Chris was very pleased to learn that Chas was also with us, so we all spent a few minutes chatting at the end of the interval. Chris’s daughter (Jeff’s grand-daughter) must have wondered what all the fuss was about.
The second half of the match was so exciting yet it seemed to pass so quickly. An early wicket, then a good stand, then a smart run-out, then another good stand…
…India looked as though they had the match in the bag at 190-odd for three. Just before that point, Chas had said game over. I said it looked grim but one wicket could change the whole thing and I still gave England a one-in-three chance around that point.
Daisy kept telling us that we weren’t getting behind the team enough and was yelling, “come on England” at high volume as only she can.
Then a wicket…no, two wickets…no, a flurry of wickets…then some incredibly tense cricket…then an England win.

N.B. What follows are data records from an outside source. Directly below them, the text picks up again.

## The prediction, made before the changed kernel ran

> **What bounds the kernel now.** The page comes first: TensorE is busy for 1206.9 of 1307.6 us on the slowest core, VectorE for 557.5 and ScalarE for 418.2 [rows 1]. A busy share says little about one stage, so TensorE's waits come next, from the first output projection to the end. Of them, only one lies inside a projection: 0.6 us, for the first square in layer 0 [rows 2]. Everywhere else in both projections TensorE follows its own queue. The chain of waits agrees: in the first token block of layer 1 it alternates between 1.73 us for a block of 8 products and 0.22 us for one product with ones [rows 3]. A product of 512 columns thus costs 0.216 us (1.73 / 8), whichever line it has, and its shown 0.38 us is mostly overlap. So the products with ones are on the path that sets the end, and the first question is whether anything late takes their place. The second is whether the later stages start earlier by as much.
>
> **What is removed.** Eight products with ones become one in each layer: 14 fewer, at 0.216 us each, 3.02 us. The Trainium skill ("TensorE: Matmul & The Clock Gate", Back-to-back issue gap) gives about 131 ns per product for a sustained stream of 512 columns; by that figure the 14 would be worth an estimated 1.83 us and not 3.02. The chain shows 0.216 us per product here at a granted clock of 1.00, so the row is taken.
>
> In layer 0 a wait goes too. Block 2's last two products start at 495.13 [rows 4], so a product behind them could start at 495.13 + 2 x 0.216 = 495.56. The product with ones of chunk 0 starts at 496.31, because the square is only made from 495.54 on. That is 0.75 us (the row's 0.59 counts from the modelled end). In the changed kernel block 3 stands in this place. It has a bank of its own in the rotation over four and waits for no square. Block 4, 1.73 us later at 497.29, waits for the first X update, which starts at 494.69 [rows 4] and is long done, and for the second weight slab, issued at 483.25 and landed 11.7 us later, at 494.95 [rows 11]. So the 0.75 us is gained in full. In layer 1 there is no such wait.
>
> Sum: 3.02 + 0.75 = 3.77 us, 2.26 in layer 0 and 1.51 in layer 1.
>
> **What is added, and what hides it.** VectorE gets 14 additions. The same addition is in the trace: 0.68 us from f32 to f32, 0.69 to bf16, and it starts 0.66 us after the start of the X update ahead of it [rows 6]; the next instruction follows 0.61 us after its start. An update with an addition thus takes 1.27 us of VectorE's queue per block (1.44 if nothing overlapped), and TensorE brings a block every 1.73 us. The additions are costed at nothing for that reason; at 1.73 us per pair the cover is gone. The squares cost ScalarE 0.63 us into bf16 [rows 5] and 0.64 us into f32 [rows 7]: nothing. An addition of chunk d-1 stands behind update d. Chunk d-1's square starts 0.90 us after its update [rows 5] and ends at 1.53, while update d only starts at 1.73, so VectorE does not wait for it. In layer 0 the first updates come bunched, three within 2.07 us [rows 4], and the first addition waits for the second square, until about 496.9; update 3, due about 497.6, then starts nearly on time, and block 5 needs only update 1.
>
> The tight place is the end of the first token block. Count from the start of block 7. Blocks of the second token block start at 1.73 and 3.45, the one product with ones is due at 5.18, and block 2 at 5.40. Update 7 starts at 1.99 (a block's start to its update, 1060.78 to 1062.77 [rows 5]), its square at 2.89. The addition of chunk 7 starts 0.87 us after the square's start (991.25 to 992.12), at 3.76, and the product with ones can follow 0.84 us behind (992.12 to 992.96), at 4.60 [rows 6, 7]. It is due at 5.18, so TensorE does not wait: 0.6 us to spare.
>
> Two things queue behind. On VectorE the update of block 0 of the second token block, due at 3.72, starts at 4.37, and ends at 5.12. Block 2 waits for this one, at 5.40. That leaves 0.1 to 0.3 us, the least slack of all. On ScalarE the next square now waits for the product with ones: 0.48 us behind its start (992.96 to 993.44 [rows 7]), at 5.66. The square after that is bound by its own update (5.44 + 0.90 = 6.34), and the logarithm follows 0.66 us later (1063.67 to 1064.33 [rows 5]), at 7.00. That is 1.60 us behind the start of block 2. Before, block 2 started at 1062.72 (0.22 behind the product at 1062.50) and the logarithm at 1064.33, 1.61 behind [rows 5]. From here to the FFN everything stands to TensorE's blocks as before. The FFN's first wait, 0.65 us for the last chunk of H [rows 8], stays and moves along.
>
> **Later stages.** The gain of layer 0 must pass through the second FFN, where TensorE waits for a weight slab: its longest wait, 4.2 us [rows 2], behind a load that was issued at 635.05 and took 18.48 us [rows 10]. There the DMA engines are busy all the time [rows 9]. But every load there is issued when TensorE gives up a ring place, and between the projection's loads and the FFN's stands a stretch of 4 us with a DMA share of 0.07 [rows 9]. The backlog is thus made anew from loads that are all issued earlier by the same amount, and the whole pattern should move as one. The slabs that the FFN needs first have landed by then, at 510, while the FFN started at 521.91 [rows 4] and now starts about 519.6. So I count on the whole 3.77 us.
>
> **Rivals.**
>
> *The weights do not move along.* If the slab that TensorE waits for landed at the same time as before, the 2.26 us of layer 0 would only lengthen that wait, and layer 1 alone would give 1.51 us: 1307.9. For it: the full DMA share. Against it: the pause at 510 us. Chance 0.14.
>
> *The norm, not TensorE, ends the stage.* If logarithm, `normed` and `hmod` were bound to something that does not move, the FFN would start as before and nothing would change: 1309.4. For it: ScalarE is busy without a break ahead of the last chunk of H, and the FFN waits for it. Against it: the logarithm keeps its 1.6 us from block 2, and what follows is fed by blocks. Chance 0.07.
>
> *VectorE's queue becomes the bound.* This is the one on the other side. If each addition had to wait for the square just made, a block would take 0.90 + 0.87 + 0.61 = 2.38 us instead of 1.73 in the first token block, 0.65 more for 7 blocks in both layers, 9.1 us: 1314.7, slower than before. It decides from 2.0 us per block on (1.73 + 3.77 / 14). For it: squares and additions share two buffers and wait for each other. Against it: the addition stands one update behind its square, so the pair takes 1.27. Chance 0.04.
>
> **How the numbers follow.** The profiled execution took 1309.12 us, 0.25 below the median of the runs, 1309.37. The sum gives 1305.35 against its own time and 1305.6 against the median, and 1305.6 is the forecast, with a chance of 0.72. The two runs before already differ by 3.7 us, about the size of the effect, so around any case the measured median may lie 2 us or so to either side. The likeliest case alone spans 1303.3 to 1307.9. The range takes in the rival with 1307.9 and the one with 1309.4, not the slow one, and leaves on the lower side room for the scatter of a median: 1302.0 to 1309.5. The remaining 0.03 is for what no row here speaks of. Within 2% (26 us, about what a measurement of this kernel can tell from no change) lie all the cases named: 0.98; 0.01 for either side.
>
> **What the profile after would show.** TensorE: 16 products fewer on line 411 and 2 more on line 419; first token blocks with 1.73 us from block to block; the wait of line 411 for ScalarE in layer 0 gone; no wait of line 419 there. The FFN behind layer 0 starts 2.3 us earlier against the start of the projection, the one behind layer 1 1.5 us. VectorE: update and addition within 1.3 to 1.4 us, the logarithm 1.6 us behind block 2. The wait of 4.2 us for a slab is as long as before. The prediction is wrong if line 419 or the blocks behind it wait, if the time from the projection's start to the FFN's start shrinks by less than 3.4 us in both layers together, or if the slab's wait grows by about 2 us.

When Anya Shrubsole took her fifth wicket, the little boy who was sitting with his mum next to us, scoring the whole match carefully in a big red scorebook, told Chas proudly that Anya Shrubsole’s dad was his PE teacher. That was a bit of an “oh, wow!” moment for all of us. Soon after that, Anya took her sixth wicket and quite rightly won the player of the match. The little boy looked incredibly happy.
It had been a great day for us; everything had gone our way.
But more importantly, I think it had been a great tournament and a great day for women’s cricket. The standard of women’s cricket is improving so quickly now; this was genuinely entertaining sport at a very high level of skill. This year’s women’s world cup has shown off that improvement in the best possible way, with several high quality and nail-biting matches at the conclusion of the tournament, not least the high-profile final which we had just witnessed.
Lord’s had been a sell-out, with a really good vibe all day – a far cry from the corporate Champagne-swilling of the tests or the muscular beer-swilling of the T20 sell-outs – a different style crowd enjoying the cricket and many people enjoying seeing cricket at Lord’s for the first time.
As the interval gospel choir had put it, “Oh Happy Day”.